By John Henderson (M.Div. '16)
John and Debbie Pitney graduated from MTSO in 1976, long before ecotheology was a common topic of classroom discussion, before a solar grid was powering classrooms and before Dunn Dining Hall served fresh organic produce grown on campus. Yet it’s hard to imagine how anyone could better model the ecological values that infuse MTSO’s campus community today.
Most recently, they have built and moved into a new home in Oregon that goes well beyond mere energy efficiency. They call it a “net-zero” home, but even that’s a misnomer: It will produce more energy than it uses each year. The Pitneys’ amazing new abode is a capstone on four decades of ministry committed to the work of environmental and food-system justice.
In the early 1980s, they were reappointed to Nome Community UMC in the Alaska Conference. John refers to the experience as a “life changer” that deepened his understanding of the ways scripture offers a moral response to land, wealth and economic conditions.Debbie and John met as students at MTSO in 1973 and were married on campus three years later in a ceremony officiated by Professor Chuck Foster and involving a host of other MTSO clergy. Upon graduation in 1976, they headed west to serve congregations in Idaho as ordained United Methodist elders.
After five years in Alaska, they found their way to Oregon, where John had grown up on a farm and first developed his commitment to using resources wisely. They recently retired after 16 years at First UMC in Eugene, where Debbie served as senior pastor and John served on staff.
At First UMC, they worked with parishioners to develop ministries related to food-system and climate justice. The church installed a photovoltaic power system with the help of the Solar Congregations Initiative of Oregon Interfaith Power and Light. And through That’s My Farmer, a program John started, First UMC was one of more than 20 local faith communities to back community-supported agriculture programs on 15 small, sustainable farms around Eugene. John also writes and performs songs with themes including economic and climate justice, civil resistance, and progressive faith.

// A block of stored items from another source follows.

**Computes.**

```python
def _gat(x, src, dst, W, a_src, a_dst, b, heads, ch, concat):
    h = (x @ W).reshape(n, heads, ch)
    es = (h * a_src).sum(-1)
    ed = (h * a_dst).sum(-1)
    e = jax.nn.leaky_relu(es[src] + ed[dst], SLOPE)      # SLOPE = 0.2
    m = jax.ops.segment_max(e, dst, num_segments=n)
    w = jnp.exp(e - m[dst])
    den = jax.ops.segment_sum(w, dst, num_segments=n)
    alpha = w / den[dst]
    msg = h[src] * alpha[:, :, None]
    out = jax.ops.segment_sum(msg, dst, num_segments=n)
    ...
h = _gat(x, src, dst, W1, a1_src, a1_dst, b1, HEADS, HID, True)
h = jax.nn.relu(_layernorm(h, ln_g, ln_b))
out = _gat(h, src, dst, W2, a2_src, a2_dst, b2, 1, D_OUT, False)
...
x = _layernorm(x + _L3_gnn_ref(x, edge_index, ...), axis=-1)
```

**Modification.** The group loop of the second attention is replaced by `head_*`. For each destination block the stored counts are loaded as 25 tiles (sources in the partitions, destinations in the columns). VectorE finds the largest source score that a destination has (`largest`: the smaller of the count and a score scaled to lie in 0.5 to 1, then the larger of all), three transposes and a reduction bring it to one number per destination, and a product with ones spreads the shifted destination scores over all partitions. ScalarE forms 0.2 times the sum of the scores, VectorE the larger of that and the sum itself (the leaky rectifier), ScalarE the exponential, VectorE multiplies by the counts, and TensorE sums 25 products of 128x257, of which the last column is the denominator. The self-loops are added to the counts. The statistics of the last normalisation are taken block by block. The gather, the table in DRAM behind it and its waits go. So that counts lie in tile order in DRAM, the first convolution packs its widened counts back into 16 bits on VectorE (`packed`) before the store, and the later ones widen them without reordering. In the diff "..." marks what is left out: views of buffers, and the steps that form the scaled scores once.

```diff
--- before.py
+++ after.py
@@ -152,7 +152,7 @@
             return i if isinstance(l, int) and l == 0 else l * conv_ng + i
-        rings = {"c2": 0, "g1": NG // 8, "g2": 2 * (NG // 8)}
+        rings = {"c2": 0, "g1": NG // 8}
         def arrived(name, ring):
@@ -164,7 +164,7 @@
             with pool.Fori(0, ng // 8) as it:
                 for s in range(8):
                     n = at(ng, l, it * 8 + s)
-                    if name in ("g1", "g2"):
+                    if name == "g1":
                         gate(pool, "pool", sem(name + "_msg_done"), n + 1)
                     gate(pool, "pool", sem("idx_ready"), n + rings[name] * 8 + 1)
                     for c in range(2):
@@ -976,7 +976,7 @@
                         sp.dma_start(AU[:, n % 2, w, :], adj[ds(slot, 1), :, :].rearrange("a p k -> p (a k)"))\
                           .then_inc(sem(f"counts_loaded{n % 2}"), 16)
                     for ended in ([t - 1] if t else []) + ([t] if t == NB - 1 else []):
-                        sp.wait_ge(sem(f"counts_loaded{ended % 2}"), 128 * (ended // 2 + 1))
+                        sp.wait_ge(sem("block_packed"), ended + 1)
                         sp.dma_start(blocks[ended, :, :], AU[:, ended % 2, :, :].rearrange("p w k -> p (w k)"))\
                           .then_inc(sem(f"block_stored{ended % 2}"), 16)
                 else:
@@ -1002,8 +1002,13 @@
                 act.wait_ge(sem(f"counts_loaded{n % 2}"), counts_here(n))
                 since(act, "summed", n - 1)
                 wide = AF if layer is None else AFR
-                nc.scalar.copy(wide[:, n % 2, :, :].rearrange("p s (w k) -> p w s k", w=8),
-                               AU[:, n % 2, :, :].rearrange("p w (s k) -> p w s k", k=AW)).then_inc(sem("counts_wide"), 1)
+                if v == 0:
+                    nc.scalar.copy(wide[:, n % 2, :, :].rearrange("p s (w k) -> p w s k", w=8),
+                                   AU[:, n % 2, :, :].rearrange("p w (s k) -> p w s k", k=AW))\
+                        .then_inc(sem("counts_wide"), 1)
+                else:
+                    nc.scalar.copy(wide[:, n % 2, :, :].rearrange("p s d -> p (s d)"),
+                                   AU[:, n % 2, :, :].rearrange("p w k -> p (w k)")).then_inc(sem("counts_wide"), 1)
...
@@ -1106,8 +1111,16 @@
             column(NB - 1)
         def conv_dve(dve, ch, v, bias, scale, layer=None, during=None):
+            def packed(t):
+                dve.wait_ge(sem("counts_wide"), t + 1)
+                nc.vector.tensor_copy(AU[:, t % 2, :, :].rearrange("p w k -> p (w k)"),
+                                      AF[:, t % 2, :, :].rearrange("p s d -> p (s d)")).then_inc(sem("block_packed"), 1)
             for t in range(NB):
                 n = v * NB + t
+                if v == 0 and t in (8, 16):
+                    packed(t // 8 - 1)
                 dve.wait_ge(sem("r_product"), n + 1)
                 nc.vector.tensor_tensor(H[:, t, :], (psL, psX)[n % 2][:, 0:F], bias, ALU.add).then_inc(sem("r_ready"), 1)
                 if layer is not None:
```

He has recorded three albums.
Throughout their ministry, the Pitneys lived out their convictions at home, upgrading several parsonages with solar hot water systems. “What we did on Sundays didn’t make any difference unless it affected what we were doing every other day of the week,” Debbie said.
Upon deciding to retire to McMinnville, Oregon, a county seat an hour southwest of Portland, the Pitneys considered various options for a low-energy lifestyle before settling on a drastic one: They purchased a 75-year old house in poor repair and tore it down in March 2015 to make way for their new net-zero home, which they also call a “forever house.”
“A forever kind of house is one that has a good chance of lasting for a long time,” Debbie said. “It treats eternity here on earth very seriously.”
Construction on the new, 1,000-squarefoot house began in September 2015 and was completed by the end of March. They have documented the project extensively online.
Debbie and John were in the house every day from January on, assisting with construction. This included repurposing wood from the old house. John did much of the work in a wood shop that belongs to a local United Methodist congregation.
With 13-inch exterior walls and triplepane windows more than 3 inches thick, the 1,000-square-foot net-zero home is exceptionally well insulated. To keep it from becoming “a moldy slime-ball,” in John’s words, it uses mechanical ventilation that exchanges one-third of the house’s air every hour. The water supply comes from 9,000 gallons in rainwater storage.
The home is Passive House certified, meeting a standard for energy efficiency that calls for dramatically reducing a building’s energy use and ecological footprint. This allows a photovoltaic solar system to produce a yearly energy surplus – which the Pitneys will use to charge their electric car.
“Bottom line – we are doing something visible,” John said. “It’s not going to solve the climate-justice issue, but it becomes an occasion for us to have lot of conversations with people about what’s at stake and what we need to be doing.”
Opportunities for conversation should come easily since the house is near the middle of town. The Pitneys wanted to build their home in an area with easy access to McMinnville’s amenities and high visibility, in hopes of inspiring others to consider a new standard of living. The grocery store, library, church and pool all are within walking distance.
“We didn’t want to build an exclusive house outside of town. We wanted to be in the neighborhood,” John said. While the home was under construction, “we were literally giving six or seven home tours per week.”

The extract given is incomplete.